O termo pink money ou moeda rosa, em tradução livre, ganhou força nos Estados Unidos na dezena de 1980 e se refere ao poder de consumo da população LGBTQIAPN+.

De consonância com a consultoria Out Now, esse consumo pode chegar a R$ 420 bilhões por ano no Brasil. Ricardo Sales, presidente do Instituto Mais Variedade, explica que, historicamente, esse mercado era associado a nichos específicos de consumo:

“Nos anos 80 e 90, a gente associava a noção de pink money muito à viagem, lazer, entretenimento e muitas vezes o fazia isso de uma forma até bastante estereotipada.” 

Nos anos 1990, o mercado brasiliano esteve muito ligado aos espaços considerados seguros para a comunidade, com bares e casas noturnas. Com isso, a noite paulistana moldou a curso de figuras icônicas uma vez que a drag queen e apresentadora Silvetty Montilla. 

“Quando eu comecei, eu falei: ‘eu não quero ser artista de um lugar só’. […] Quando eu vi que o moeda estava entrando, aí eu decidi permanecer só na noite”, explica.

A partir dos anos 2000, o mercado voltado para pessoas LGBT+ começou a crescer no país. “Foi quando a gente sentiu, por exemplo, que a Paragem de São Paulo teve um grande prolongamento. Por quê? As pessoas estavam mais tranquilas em permanecer fora do armário”, afirma Clovis Casemiro, gerente de membros da Associação Mundial de Turismo LGBT+ (IGLTA).

Dados da Associação Mercantil de São Paulo (ACSP) mostram que, em 2025, o evento movimentou muro de R$ 550 milhões na economia paulistana. Mas, a dificuldade para captar patrocínios ainda é uma questão:

“As empresas cá no Brasil investem pouco em relação ao que elas investem em outros eventos”, enfatiza Nelson Matias Pereira, presidente da Associação da Paragem do Orgulho LGBT de São Paulo (APOLGBT-SP).

Pink washing

Muitas empresas lucram com os símbolos LGBT+, mormente em junho, Mês do Orgulho, mas sem promover direitos para essa comunidade. Tal concepção é divulgado uma vez que pink washing.

Para combater essa prática, o Fórum de Empresas e Direitos LGBTI+ reúne empresas que assinaram a epístola Dez Compromissos da Empresa com a Promoção dos Direitos LGBTI+.

O Grupo Heineken é uma delas. A multinacional investe no empoderamento de funcionários LGBT+ e na formação de bares parceiros para o mundo dos negócios:

“A gente apadrinhou esses bares que eram de proprietários LGBT para que a gente fizesse essa jornada, uma trilha de desenvolvimento mesmo, para que esse moeda volte e prospere para a comunidade de maneira saudável e segura”, explica Vetusa Pereira, gerente de pluralidade, justiça e inclusão do Grupo Heineken.

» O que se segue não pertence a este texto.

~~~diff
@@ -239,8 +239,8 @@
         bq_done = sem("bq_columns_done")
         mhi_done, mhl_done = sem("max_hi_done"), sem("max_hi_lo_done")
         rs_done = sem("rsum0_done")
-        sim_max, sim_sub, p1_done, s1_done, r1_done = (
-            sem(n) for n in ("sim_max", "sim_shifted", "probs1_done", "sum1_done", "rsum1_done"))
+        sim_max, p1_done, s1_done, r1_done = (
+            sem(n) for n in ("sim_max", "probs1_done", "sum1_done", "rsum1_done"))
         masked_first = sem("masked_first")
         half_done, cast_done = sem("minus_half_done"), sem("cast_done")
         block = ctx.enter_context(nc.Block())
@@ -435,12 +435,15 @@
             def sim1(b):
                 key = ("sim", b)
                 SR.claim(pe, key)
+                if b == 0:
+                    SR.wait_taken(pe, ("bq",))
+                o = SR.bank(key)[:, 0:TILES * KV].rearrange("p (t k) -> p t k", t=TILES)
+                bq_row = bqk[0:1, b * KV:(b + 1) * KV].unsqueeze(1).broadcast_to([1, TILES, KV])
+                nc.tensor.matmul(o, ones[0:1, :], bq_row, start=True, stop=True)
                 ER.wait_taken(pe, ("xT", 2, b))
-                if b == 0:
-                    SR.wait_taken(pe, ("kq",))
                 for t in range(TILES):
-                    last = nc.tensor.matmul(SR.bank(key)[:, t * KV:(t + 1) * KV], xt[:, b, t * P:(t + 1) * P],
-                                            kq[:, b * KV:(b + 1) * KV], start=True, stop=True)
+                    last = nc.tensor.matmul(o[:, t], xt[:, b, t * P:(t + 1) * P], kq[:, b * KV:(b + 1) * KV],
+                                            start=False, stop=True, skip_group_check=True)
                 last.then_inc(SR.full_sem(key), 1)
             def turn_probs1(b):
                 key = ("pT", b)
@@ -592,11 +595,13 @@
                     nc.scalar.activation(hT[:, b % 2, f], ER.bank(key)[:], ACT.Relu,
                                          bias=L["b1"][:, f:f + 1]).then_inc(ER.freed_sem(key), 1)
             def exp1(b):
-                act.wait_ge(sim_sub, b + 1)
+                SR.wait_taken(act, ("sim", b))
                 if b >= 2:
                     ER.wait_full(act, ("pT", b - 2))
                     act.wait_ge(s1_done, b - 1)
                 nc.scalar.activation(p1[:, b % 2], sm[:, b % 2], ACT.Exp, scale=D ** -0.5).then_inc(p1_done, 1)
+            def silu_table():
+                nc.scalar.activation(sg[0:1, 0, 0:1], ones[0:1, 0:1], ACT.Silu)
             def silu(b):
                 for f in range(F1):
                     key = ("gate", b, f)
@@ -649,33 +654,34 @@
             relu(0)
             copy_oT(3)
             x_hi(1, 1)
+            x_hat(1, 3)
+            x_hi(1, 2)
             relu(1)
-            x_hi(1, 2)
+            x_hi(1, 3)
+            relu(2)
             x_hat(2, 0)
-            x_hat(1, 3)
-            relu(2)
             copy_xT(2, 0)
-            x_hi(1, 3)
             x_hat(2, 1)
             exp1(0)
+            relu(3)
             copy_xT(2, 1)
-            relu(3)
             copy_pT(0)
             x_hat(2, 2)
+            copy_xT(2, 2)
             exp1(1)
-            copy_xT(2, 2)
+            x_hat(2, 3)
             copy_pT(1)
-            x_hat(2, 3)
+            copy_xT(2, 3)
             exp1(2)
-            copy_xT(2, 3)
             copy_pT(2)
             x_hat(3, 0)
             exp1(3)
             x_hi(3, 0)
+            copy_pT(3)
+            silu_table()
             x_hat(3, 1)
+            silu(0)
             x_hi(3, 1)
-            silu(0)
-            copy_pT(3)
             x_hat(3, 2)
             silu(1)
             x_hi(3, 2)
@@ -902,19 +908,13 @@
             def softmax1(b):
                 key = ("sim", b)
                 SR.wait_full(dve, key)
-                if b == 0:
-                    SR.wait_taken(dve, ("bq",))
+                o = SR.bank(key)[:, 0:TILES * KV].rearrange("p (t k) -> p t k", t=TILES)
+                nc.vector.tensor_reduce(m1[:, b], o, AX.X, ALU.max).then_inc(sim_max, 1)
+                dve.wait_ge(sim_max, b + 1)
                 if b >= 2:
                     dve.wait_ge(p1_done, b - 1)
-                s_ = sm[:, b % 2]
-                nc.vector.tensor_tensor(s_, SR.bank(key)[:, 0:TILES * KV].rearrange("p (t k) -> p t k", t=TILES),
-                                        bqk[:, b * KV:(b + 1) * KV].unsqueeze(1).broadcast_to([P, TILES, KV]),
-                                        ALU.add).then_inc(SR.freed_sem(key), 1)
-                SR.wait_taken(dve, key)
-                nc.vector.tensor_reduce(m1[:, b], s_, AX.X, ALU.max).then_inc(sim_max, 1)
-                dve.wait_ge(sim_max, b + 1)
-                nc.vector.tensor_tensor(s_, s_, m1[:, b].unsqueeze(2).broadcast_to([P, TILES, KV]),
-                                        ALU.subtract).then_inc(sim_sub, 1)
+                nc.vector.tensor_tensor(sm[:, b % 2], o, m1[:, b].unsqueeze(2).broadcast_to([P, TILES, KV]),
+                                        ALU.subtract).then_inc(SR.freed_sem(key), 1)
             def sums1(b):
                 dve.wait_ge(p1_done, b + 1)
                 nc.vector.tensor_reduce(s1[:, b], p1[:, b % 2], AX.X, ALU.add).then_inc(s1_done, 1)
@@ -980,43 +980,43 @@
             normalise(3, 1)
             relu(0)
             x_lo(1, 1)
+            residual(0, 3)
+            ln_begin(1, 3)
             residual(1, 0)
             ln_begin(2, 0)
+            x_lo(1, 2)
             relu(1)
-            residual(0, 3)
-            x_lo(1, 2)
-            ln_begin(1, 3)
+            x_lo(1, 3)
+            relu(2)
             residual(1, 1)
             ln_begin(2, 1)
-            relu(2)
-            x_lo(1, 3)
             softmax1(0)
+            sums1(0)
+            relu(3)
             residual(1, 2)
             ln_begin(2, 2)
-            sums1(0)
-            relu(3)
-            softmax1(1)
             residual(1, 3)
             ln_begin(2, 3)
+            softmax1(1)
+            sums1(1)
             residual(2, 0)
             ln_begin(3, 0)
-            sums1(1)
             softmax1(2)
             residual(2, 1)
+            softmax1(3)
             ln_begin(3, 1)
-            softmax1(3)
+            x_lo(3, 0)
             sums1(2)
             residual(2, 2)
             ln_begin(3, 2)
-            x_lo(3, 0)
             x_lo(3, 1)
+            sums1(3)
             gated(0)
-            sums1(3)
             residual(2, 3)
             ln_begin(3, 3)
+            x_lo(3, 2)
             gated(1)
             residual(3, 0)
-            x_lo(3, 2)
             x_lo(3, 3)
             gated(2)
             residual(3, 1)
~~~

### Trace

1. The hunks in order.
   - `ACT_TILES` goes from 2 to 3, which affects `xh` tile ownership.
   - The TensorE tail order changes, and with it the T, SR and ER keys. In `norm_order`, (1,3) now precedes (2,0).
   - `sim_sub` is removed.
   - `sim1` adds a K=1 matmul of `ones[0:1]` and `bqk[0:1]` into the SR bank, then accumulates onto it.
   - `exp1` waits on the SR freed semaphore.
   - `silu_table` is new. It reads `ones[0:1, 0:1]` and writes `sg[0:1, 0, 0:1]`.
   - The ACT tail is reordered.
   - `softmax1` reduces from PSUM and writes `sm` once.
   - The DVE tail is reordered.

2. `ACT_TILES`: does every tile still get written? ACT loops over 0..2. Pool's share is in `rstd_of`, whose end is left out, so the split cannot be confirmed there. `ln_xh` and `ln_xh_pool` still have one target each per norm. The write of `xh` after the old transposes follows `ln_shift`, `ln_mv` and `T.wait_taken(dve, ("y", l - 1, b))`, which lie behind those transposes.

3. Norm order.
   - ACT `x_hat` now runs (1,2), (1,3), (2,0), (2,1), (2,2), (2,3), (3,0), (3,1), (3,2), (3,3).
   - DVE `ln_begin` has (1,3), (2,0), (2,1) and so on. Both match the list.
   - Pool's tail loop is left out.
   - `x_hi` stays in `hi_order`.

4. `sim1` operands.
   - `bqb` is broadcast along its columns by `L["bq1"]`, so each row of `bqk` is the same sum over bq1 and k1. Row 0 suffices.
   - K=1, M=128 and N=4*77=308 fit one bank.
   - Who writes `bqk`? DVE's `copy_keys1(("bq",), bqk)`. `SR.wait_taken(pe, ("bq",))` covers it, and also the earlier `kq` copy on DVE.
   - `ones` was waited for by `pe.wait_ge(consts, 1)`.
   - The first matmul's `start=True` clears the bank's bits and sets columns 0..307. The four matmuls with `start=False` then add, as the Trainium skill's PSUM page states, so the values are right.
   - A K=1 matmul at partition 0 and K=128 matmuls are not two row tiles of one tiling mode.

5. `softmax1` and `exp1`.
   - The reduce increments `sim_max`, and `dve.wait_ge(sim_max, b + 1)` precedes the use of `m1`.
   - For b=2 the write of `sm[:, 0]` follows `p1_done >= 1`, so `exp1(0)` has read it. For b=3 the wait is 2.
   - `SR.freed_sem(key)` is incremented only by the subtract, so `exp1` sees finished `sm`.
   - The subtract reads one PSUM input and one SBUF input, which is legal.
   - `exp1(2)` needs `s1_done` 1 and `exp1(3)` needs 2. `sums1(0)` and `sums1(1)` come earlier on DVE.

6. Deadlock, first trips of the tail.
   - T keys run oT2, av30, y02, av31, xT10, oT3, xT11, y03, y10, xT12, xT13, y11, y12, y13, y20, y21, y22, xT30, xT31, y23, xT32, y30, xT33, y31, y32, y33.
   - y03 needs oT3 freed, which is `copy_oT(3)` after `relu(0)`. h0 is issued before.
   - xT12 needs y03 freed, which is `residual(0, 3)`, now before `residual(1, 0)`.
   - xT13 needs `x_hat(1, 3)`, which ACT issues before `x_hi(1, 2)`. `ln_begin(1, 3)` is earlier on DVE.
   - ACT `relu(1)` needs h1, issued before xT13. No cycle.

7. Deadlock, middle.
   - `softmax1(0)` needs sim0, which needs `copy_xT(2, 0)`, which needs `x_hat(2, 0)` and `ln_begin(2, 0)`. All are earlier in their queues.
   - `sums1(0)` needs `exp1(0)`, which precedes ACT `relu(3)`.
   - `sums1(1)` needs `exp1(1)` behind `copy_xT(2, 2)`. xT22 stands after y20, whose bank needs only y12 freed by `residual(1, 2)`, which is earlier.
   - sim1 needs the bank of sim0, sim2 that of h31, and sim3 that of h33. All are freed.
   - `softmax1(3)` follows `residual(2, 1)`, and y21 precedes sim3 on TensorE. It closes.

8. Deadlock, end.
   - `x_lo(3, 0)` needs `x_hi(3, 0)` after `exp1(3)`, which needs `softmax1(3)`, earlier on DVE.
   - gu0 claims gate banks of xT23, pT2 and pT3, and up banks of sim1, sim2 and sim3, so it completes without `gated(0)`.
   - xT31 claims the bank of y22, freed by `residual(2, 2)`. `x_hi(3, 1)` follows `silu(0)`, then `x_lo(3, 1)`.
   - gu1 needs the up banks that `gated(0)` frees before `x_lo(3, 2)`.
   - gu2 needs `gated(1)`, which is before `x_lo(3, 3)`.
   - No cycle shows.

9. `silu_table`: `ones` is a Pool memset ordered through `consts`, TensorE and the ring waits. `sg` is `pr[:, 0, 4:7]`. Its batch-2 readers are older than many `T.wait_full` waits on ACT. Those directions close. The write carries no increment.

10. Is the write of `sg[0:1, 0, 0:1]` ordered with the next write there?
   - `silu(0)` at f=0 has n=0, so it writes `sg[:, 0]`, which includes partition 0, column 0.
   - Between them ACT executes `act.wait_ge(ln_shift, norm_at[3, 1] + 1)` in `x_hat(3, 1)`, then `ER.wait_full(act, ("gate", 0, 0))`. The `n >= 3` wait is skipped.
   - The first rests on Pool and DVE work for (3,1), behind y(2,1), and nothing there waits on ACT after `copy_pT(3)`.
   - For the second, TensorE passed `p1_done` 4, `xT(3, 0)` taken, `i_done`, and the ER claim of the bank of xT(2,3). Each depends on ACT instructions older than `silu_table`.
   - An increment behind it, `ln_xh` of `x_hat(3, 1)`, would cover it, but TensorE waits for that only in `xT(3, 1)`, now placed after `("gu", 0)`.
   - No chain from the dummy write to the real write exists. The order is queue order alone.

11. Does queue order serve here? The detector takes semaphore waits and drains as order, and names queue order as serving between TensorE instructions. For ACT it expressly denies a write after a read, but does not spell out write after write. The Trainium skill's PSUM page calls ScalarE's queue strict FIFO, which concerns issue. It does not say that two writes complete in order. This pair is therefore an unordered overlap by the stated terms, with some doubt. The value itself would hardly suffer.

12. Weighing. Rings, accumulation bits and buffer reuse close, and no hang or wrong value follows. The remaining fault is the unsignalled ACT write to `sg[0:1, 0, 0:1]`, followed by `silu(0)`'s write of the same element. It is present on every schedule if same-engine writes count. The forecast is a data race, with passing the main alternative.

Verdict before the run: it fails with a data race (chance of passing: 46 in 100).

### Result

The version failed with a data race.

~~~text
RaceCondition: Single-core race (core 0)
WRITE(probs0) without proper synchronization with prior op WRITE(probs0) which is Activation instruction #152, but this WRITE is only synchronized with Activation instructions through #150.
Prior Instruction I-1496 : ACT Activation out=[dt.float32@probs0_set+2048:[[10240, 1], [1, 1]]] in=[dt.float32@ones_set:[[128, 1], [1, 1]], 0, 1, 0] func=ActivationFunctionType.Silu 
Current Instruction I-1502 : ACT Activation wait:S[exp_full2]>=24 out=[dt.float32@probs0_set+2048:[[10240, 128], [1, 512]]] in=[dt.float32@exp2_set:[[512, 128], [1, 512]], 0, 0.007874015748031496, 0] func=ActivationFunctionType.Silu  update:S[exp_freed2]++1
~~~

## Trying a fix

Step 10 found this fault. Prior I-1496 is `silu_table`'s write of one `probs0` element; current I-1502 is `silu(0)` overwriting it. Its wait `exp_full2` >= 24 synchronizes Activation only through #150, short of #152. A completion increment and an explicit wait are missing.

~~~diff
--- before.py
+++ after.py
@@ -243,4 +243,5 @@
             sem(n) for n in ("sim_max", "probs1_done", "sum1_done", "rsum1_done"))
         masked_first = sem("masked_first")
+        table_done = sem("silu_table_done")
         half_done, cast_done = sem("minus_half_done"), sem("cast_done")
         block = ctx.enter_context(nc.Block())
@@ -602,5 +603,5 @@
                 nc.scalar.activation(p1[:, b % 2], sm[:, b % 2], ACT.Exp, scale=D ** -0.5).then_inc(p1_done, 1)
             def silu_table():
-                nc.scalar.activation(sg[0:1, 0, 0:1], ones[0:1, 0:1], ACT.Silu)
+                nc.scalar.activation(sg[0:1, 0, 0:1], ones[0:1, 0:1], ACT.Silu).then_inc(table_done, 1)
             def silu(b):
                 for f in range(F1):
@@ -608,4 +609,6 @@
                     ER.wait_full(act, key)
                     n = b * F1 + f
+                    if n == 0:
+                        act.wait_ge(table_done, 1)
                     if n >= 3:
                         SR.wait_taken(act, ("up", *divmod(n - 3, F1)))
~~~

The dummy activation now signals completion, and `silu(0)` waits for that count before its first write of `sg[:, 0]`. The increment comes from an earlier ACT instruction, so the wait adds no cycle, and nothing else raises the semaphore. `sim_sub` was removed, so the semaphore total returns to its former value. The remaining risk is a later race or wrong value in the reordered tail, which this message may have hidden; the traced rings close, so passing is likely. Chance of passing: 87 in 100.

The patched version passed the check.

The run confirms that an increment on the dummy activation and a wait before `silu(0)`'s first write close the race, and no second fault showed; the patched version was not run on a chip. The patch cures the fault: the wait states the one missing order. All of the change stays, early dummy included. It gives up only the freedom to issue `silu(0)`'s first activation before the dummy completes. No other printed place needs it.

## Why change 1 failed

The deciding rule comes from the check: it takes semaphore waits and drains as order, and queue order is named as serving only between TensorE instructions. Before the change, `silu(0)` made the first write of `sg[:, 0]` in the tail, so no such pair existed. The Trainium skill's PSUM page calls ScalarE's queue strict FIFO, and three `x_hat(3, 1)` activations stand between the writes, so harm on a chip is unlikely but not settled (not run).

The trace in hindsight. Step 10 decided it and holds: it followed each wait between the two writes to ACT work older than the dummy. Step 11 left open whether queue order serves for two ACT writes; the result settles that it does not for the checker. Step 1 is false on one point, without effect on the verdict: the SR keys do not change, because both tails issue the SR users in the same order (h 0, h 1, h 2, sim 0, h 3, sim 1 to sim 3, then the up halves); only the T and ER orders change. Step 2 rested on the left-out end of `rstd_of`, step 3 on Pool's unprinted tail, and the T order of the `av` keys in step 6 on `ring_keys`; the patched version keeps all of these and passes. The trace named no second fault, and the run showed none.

Outros eventos têm chamado a atenção do público LGBT+, uma vez que o Todo Mundo no Rio, que arrastou milhões de pessoas para a praia de Copacabana com os shows de Madonna (2024), Lady Gaga (2025) e Shakira (2026).


São Paulo (SP), 03/06/2026 - Caminhos da Reportagem PINK MONEY - A drag queen Silvetty Montilla se apresenta no show “Segunda Dose com Montilla”, em uma casa noturna de São Paulo..
Frame TV Brasil
São Paulo (SP), 03/06/2026 - Caminhos da Reportagem PINK MONEY - A drag queen Silvetty Montilla se apresenta no show “Segunda Dose com Montilla”, em uma casa noturna de São Paulo..
Frame TV Brasil

A drag queen Silvetty Montilla apresenta o show Segunda Ração com Montilla, em uma moradia noturna de São Paulo – Frame TV Brasil

De consonância com a Prefeitura do Rio, o evento movimentou muro de R$ 800 milhões na economia carioca, um retorno financeiro quarenta vezes maior que o investimento no show: “90% do público que frequenta a loja nessas datas são LGBT”, diz Siluana Bezerra, dona de uma loja no Saara, coração do transacção popular carioca, que vende roupas e acessórios para fãs de divas pop.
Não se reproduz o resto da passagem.